Harmony was a mall on the Delhi–Dehradun highway, located towards Delhi, some eight to ten kilometres away from Muzaffarnagar. It had everything–McDonald’s, Subway, a game parlor called Zone 7, a four-screen multiplex called Cinestar. I had never been there, although I had heard that it was fantastic. Families travelling on the highway preferred to stop there for a break, and I had heard (from Daanish) that there were pretty girls in the restaurants all the time. I had never talked to my parents about going there, for I sensed that it would be prohibited for me. This could be for multiple reasons—the fact that reaching Harmony required crossing Soojdo Choongi, a Muslim-majority village that wasn’t deemed friendly; the fact that it was on a national highway, which meant greater risk for scooterists; the fact that the restaurants there sold chicken items, which was a problem because non-veg was a strict no in my family; and so on.

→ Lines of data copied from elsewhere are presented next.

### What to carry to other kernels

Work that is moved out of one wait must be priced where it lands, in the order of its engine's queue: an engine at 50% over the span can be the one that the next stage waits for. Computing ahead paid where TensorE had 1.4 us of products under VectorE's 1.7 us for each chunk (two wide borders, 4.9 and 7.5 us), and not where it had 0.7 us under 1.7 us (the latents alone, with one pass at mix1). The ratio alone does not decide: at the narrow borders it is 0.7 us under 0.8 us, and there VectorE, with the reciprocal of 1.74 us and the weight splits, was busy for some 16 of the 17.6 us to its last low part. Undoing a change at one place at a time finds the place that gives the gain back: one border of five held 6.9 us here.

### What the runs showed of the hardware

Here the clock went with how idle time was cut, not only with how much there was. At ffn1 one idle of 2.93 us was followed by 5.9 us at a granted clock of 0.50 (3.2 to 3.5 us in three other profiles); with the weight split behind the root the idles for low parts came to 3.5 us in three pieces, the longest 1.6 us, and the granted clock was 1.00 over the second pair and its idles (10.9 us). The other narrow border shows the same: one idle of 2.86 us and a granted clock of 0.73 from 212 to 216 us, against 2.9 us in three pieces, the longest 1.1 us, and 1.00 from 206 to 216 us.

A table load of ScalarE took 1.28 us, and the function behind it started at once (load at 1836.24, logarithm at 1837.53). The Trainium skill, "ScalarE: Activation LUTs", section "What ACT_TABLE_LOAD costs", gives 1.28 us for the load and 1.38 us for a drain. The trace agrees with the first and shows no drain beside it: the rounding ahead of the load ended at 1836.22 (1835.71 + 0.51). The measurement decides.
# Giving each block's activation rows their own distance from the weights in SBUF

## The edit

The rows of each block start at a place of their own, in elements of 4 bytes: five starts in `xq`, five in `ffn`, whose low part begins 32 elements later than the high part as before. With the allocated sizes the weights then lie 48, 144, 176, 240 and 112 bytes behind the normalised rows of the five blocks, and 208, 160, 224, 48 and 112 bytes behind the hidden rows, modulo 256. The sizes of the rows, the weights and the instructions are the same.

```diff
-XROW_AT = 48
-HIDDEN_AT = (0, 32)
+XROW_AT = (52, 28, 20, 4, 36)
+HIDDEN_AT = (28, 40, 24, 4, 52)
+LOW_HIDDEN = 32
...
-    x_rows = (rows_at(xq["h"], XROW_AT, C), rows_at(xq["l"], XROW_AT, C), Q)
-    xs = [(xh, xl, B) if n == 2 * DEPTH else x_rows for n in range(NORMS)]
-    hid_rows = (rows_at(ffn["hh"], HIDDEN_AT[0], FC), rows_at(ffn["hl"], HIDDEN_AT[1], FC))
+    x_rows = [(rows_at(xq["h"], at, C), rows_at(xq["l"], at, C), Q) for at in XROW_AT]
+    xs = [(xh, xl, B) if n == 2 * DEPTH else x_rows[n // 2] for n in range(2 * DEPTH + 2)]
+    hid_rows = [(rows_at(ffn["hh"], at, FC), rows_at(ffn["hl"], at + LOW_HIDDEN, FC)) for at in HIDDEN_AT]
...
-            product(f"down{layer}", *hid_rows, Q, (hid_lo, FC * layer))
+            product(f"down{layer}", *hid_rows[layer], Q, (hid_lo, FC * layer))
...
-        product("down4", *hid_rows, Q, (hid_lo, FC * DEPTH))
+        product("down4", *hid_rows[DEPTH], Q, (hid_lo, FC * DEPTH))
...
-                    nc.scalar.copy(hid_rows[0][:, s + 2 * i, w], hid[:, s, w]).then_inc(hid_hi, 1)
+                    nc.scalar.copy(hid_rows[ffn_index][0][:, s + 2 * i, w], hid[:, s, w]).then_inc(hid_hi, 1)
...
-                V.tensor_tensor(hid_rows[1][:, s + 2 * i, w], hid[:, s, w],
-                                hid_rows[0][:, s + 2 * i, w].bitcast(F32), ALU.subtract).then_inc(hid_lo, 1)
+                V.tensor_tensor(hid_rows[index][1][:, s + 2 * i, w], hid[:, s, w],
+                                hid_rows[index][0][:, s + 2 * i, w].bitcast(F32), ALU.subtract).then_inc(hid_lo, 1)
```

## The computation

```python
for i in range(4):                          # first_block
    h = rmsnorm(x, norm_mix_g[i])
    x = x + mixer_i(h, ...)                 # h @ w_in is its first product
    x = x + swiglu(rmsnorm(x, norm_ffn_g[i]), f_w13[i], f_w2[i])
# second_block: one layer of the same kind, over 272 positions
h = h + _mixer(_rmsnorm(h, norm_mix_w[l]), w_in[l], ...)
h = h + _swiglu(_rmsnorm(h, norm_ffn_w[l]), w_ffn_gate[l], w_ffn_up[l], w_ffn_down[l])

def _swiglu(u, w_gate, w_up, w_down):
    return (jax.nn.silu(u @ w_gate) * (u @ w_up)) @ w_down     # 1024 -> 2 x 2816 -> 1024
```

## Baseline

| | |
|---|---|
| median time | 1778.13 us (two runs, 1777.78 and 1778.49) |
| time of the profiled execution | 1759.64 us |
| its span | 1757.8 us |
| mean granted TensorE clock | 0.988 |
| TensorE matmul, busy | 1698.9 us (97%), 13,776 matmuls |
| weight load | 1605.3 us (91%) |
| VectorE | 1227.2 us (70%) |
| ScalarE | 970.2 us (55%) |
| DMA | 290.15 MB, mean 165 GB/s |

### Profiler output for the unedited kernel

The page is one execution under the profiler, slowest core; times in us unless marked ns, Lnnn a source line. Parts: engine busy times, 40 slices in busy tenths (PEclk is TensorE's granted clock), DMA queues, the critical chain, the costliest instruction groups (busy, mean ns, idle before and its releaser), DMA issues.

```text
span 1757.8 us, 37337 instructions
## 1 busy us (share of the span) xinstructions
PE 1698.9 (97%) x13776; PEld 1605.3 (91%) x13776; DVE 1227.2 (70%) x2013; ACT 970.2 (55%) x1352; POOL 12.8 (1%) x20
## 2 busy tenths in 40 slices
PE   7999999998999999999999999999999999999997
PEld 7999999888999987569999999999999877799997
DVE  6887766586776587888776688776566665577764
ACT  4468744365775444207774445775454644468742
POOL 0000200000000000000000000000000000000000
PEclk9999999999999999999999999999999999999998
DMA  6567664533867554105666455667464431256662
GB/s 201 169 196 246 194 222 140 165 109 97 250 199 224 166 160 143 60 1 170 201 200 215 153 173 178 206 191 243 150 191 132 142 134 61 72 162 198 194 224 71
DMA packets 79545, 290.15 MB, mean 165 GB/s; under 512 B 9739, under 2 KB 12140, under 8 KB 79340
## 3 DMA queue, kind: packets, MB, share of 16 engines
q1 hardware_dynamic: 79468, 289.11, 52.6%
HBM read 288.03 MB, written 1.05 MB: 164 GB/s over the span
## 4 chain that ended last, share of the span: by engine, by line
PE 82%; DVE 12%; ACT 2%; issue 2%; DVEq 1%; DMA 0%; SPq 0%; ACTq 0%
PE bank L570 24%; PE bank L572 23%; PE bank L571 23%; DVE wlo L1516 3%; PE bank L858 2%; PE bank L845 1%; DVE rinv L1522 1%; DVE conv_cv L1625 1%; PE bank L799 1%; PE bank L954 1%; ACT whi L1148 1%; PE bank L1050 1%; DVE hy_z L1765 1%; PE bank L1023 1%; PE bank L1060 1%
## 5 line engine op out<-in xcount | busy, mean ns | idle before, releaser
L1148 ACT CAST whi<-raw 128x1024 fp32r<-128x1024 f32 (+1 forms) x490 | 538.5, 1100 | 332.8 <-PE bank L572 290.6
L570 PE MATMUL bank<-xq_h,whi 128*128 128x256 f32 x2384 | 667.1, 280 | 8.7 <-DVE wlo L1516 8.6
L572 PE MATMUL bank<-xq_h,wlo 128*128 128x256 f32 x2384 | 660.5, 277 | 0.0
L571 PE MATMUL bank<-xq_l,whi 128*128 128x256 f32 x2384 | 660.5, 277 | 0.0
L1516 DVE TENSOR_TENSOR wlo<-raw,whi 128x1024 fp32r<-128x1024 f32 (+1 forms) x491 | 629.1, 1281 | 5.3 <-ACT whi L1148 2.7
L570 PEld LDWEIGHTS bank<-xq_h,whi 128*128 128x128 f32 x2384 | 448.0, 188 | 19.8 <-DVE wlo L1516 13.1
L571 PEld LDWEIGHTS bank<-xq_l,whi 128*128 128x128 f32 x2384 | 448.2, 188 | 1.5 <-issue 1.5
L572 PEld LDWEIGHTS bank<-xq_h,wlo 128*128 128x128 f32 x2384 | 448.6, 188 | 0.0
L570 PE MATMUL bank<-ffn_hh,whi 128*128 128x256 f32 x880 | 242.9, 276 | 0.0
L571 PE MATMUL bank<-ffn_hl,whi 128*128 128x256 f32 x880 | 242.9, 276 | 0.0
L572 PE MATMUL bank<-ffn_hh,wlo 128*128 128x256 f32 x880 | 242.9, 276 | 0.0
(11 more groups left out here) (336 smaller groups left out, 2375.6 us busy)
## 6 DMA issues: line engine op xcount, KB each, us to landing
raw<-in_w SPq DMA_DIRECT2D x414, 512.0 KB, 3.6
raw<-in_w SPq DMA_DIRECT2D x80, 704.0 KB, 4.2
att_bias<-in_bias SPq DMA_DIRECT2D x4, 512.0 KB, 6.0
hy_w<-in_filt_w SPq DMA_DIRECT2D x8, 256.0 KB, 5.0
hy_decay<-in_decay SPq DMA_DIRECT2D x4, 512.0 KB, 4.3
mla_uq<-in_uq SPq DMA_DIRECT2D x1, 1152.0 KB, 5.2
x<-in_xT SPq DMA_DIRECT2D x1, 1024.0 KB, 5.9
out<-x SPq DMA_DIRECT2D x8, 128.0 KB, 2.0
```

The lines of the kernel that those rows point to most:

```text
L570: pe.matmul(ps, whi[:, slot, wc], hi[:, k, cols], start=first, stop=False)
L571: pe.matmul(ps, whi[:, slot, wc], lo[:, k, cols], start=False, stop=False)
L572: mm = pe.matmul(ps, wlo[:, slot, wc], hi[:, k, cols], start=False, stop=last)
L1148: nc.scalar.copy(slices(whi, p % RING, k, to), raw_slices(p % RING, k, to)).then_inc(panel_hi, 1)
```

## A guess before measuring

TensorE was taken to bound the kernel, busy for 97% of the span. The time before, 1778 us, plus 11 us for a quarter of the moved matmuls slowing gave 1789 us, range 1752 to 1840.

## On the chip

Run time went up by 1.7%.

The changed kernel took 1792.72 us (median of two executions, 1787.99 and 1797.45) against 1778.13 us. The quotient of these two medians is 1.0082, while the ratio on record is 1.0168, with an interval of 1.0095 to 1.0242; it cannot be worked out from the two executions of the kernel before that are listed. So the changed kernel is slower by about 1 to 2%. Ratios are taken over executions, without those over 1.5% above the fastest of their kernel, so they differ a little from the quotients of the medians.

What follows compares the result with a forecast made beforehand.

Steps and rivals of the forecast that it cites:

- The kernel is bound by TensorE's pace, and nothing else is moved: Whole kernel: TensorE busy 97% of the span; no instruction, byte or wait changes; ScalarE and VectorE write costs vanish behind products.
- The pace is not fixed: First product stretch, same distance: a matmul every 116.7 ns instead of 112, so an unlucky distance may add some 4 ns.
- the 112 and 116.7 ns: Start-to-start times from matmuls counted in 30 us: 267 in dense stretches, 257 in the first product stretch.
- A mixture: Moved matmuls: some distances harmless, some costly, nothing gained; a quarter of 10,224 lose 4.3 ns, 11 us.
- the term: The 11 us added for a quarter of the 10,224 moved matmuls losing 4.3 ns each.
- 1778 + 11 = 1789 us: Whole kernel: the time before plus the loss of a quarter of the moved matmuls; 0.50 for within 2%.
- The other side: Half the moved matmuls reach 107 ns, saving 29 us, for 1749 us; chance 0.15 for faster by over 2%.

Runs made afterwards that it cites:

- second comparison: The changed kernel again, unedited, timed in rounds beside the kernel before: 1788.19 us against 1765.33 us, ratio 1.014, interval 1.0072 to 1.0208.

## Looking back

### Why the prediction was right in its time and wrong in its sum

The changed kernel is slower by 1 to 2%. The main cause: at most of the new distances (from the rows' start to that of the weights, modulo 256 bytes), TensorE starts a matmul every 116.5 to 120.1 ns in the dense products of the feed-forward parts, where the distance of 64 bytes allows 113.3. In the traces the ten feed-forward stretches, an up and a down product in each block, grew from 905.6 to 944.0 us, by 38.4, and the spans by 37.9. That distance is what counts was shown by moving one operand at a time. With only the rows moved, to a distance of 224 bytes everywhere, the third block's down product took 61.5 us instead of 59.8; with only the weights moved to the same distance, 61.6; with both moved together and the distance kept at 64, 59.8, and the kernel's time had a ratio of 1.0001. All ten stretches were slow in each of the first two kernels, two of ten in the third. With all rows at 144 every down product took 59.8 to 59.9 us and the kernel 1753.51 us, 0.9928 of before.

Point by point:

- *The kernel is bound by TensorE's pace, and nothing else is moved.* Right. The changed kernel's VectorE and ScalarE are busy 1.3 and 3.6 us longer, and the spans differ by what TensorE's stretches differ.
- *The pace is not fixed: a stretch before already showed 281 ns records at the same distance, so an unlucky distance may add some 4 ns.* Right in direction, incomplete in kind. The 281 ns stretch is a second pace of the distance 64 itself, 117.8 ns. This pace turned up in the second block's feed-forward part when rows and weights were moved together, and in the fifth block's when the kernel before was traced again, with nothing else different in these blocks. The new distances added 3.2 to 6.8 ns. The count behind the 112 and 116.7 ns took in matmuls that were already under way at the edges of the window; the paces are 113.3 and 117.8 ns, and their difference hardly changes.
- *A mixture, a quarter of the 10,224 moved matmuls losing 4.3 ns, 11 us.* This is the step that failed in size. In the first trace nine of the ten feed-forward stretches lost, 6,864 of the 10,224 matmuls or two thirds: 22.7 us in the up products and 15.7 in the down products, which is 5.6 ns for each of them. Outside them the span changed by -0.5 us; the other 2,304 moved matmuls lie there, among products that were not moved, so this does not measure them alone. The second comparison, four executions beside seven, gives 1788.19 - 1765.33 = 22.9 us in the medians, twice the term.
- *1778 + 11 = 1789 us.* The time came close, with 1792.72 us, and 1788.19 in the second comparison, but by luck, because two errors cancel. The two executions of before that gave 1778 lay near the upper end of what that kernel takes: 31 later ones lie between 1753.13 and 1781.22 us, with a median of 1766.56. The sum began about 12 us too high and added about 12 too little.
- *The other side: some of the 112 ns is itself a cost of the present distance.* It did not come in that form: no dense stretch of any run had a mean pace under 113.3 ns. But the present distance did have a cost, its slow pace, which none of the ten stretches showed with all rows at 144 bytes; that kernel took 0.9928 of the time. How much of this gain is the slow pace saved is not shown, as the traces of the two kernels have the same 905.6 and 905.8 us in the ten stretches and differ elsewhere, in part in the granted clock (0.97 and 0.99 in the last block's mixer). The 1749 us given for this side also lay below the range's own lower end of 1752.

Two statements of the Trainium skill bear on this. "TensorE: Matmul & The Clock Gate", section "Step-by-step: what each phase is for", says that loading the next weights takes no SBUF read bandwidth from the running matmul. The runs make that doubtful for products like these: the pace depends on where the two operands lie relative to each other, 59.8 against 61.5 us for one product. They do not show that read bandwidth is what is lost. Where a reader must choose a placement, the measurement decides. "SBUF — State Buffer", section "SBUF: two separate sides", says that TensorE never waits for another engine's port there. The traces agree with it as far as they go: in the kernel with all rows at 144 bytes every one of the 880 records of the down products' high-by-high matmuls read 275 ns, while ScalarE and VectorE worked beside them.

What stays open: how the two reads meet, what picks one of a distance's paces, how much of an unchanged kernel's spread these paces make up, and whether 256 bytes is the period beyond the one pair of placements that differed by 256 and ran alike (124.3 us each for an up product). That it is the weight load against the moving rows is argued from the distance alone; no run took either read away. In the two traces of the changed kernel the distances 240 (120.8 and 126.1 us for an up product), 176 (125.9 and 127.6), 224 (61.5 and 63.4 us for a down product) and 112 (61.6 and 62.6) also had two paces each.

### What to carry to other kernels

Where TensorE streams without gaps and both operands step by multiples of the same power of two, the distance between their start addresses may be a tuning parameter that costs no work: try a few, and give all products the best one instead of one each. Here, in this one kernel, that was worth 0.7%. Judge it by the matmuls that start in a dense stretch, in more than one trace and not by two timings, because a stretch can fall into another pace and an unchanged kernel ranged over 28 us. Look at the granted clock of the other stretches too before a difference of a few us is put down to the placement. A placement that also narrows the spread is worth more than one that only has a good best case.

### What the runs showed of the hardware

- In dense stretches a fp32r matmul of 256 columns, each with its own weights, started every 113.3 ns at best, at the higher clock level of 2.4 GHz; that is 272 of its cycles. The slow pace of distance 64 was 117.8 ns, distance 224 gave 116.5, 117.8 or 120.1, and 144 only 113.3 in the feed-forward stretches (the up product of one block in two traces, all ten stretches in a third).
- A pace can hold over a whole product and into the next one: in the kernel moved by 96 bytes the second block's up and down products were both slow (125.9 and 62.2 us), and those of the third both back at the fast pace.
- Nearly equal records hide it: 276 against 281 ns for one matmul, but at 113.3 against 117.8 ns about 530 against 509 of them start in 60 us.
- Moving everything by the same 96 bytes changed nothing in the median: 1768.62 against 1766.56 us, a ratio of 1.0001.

‘Very well then, let’s go,’ I said, the excitement making me whisper. ‘But I don’t have any money in my wallet. And I cannot ask my mother for money right now. It will make her suspicious.’
‘Did I say anything about money?’
So we left my house in five minutes. On the way to Harmony, Daanish’s Enfield and my Activa kept pace with each other. I wasn’t speeding as much as Daanish was going slow. Every now and then I looked at his long hair blowing in the wind. It was the colour of a KitKat, I thought. I wished I could keep long hair like him. When I was a child, my father would ask the barber to do a fauji cut on me. As I looked at Daanish’s hair, I wondered if I could let go being a fauji now, now that I was seventeen.
We parked our vehicles in the maze-like parking lot in the basement of Harmony Mall and went straight to McDonald’s. In the crowd there, one could see women in burqas, sardar men, men with kufi caps on, girls in shorts, women working—a mix that was impossible to find inside any restaurant in Muzaffarnagar. Everyone seemed to have only one concern there—the eating of burgers and fries. Daanish insisted that I eat a chicken burger. I dithered, but then decided to give it a try: I had already broken a few rules that day.
‘It’s like paneer, isn’t it?’ Daanish said as I nervously bit into my burger.
‘I’m trying not to smell anything,’ I said.
‘Chicken has no smell.’
‘It does.’
‘Don’t you like the taste?’
‘It’s okay.’
‘Don’t tell your parents.’
‘I won’t. By the way, you guys make it in your kitchen, right?’
‘Of course. My mother cooks amazing butter chicken.’
‘My mother would faint at the very idea,’ I said.
‘I’ve always wanted to know,’ Daanish said.
‘What?’
‘Aren’t we killing something when we are eating vegetables?’
‘Meaning?’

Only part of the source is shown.